= Tim Nelson (runner) =

American distance runner (born 1984)

Tim Nelson (born February 27, 1984) is an American distance runner, who earned All-American honors at the University of Wisconsin–Madison and represented the US in the 2009 World Track and Field Championships.

==High school==
Nelson hails from California where he attended Liberty Christian Academy from which he graduated in 2003. He won three California State CIF cross country championships:
- Year 2000, in a time of 15:31 (a Northern Section sophomore class record)
- Year 2001, in a time of 15:35
- Year 2002, in a time of 15:39
Over the course of his high school career Nelson qualified for two Footlocker National Championship - in 2001 and 2002.

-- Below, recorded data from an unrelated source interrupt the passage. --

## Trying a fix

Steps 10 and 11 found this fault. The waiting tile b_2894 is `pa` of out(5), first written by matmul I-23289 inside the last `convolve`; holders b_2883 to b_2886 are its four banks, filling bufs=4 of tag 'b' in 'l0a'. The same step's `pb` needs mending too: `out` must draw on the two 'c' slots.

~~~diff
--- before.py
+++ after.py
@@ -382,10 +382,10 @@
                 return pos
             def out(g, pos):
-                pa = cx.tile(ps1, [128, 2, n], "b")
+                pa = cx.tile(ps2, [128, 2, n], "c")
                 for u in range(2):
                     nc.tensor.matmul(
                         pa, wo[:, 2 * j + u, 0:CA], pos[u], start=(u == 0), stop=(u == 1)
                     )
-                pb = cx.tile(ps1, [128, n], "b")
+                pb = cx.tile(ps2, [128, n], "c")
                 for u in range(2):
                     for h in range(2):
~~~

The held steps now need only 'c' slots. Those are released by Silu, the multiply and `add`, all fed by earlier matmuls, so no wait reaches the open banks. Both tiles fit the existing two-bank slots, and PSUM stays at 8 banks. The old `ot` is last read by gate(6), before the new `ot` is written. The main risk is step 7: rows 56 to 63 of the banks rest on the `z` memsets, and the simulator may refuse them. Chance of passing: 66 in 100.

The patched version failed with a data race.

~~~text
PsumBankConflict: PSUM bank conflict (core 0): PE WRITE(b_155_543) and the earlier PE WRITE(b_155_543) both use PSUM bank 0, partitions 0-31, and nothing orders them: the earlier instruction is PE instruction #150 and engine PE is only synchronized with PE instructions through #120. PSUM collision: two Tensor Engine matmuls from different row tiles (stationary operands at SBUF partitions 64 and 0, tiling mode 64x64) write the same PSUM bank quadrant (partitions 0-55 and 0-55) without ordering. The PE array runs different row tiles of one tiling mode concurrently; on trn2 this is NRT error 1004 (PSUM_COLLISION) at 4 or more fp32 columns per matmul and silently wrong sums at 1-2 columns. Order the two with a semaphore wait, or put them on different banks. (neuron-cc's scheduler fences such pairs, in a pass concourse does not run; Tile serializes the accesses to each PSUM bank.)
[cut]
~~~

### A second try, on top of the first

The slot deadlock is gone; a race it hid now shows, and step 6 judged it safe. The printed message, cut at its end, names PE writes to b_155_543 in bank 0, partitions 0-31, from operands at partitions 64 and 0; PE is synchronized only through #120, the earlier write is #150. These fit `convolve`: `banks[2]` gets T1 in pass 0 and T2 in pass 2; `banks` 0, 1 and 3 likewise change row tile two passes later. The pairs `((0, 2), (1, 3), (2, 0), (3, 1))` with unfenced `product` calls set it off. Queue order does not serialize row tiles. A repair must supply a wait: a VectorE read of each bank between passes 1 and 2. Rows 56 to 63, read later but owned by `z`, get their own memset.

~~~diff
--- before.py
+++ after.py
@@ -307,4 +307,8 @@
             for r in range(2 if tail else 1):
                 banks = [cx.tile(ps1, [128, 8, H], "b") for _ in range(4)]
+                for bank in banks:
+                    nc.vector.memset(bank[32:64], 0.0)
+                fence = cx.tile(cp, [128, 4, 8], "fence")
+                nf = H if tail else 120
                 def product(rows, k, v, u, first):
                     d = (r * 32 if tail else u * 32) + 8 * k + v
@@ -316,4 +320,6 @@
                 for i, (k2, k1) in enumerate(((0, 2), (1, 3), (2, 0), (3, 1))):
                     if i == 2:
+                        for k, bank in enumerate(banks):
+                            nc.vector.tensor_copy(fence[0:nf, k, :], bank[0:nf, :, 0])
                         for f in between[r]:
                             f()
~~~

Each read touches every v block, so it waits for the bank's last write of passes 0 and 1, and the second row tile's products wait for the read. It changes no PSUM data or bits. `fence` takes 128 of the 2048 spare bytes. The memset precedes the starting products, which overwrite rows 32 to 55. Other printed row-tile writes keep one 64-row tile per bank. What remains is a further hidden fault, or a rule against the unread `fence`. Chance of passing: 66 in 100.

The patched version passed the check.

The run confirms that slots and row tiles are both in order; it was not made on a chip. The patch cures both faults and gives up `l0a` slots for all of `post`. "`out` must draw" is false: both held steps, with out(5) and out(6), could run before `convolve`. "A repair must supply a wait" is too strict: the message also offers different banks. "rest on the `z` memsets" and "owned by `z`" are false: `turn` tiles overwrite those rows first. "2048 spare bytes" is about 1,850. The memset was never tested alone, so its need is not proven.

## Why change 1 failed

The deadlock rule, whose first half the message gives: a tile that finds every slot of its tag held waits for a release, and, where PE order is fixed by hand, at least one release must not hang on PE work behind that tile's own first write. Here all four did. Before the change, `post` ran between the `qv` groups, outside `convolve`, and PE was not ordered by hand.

Additionally, he won the 2002 State CIF 3200-meters title over defending champion Kyle Alcorn (Buchanan).

==University of Wisconsin==
Nelson went on to study and run at the University of Wisconsin where he made an immediate impact on the track and field team, placing high at both the conference and regional levels in his freshman year - he qualified for the NCAA National Outdoor Track and Field Championships where he placed 10th in the men's 10,000 meters. Nelson's success on the track was defined by outdoor All-American finishes in 2005, 2006, and 2007, as well as a Big Ten title in the 5000 meters in 2007. Additionally, in cross country, Nelson helped Wisconsin win an NCAA national team championship in 2006 with an 18th-place finish in 30:06, which earned him a position as the team's 6th man.

==Nike==
Upon graduation, Nelson ran professionally, sponsored by Nike and the Oregon TC Elite under the guidance his former coach at Wisconsin Jerry Schumacher. His major professional highlights included qualifying for the 2009 World Track and Field Championships and defeating Bernard Lagat at the USA Track & Field Outdoor Championships to take the 5000 meter title in 2010.

Nelson retired from the sport in 2013.